Investigating the Properties of Neural Network Representations in Reinforcement Learning

Traditional representation learning methods usually design a fixed basis function architecture to achieve desired properties such as orthogonality and sparsity. In contrast, the idea of deep reinforcement learning is that the designer should not encode the properties of the representation, but instead let the data flow determine the properties of the representation, allowing good representations to emerge spontaneously under appropriate training regimes.

Neural network architecture used in this study This research explores the properties of representations learned by a deep reinforcement learning system. The study combines these two perspectives and investigates, through empirical analysis, the properties of representations that can facilitate transfer in reinforcement learning. The authors propose and measure six representation properties, studying them across over 25,000 agent task settings.

They use deep Q-learning agents with different auxiliary losses, experimenting in pixel-based navigation environments where the source task and transfer task correspond to different goal locations.

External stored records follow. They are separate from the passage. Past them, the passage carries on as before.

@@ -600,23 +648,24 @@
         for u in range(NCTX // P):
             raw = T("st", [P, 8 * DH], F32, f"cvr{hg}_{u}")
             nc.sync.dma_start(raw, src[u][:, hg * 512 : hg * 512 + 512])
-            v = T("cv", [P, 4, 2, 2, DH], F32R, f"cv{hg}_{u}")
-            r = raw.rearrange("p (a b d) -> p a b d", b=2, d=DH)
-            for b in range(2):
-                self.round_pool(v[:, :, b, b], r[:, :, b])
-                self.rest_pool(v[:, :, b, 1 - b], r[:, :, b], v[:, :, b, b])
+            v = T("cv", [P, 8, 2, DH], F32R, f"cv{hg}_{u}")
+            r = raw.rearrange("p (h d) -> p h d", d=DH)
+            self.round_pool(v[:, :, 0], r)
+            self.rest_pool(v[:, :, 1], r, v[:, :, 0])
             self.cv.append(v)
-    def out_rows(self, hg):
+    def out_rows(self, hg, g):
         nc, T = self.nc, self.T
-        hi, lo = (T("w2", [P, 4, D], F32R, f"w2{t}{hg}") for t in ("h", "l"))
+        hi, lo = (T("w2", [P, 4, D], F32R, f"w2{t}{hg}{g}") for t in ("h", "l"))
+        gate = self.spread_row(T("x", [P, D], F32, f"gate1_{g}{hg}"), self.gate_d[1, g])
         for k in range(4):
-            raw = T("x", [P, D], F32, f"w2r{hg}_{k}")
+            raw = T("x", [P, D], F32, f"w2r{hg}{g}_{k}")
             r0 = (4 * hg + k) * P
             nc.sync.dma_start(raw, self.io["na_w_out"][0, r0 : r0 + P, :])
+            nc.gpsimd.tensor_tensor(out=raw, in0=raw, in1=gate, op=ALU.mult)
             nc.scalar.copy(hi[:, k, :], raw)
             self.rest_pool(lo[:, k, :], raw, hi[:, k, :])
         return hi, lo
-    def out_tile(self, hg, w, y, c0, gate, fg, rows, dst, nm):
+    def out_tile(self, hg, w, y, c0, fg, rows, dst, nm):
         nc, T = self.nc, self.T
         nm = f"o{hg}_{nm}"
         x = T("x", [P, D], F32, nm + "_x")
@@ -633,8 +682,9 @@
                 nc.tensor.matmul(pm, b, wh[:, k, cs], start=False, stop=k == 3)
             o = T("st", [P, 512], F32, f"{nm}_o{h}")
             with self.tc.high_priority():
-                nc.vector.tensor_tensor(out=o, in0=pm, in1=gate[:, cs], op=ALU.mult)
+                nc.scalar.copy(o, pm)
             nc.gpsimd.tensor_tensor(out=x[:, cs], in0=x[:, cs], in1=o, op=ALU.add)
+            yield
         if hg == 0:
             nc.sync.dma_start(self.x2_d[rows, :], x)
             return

The researchers developed a method for better understanding why some representations are more suitable for transfer by systematically varying task similarity and measuring representation properties correlated with transfer performance. They also demonstrated the generality of the method by studying the representations learned by Rainbow agents when successfully transferring between Atari 2600 game modes.

Key findings include:

  1. Auxiliary tasks can promote representations beneficial for transfer, but many auxiliary tasks fail to outperform learning from scratch in ReLU networks.

  2. Using the sparse activation function FTA is an important factor in improving transferability, with FTA representations consistently transferring well with or without auxiliary tasks.

  3. ReLU representations transfer well to highly similar tasks but perform far worse than FTA on transferring to more dissimilar tasks.

  4. Linear function approximation cannot achieve transfer, with performance significantly better when representations are input to a nonlinear value function.

  5. The best transferring representations have high complexity reduction, medium-to-high dynamics awareness and diversity, and medium orthogonality and sparsity.

The researchers proposed a systematic approach to investigate representations and their properties. Through iterative experiment design, developing a suite of property metrics, tuning hyperparameters, and visualizing large amounts of data, they arrived at the above findings.

They applied this method to understanding representation transfer between Atari 2600 game modes, finding that the representations learned by Rainbow agents have similar properties to the best-performing FTA representations in the maze environments: high complexity reduction, high orthogonality and sparsity, and medium diversity. This suggests the proposed properties and method are meaningful.

This work complements the understanding of learned representations in reinforcement learning by providing quantitative analysis methods. The findings provide insights for designing better representation learning algorithms.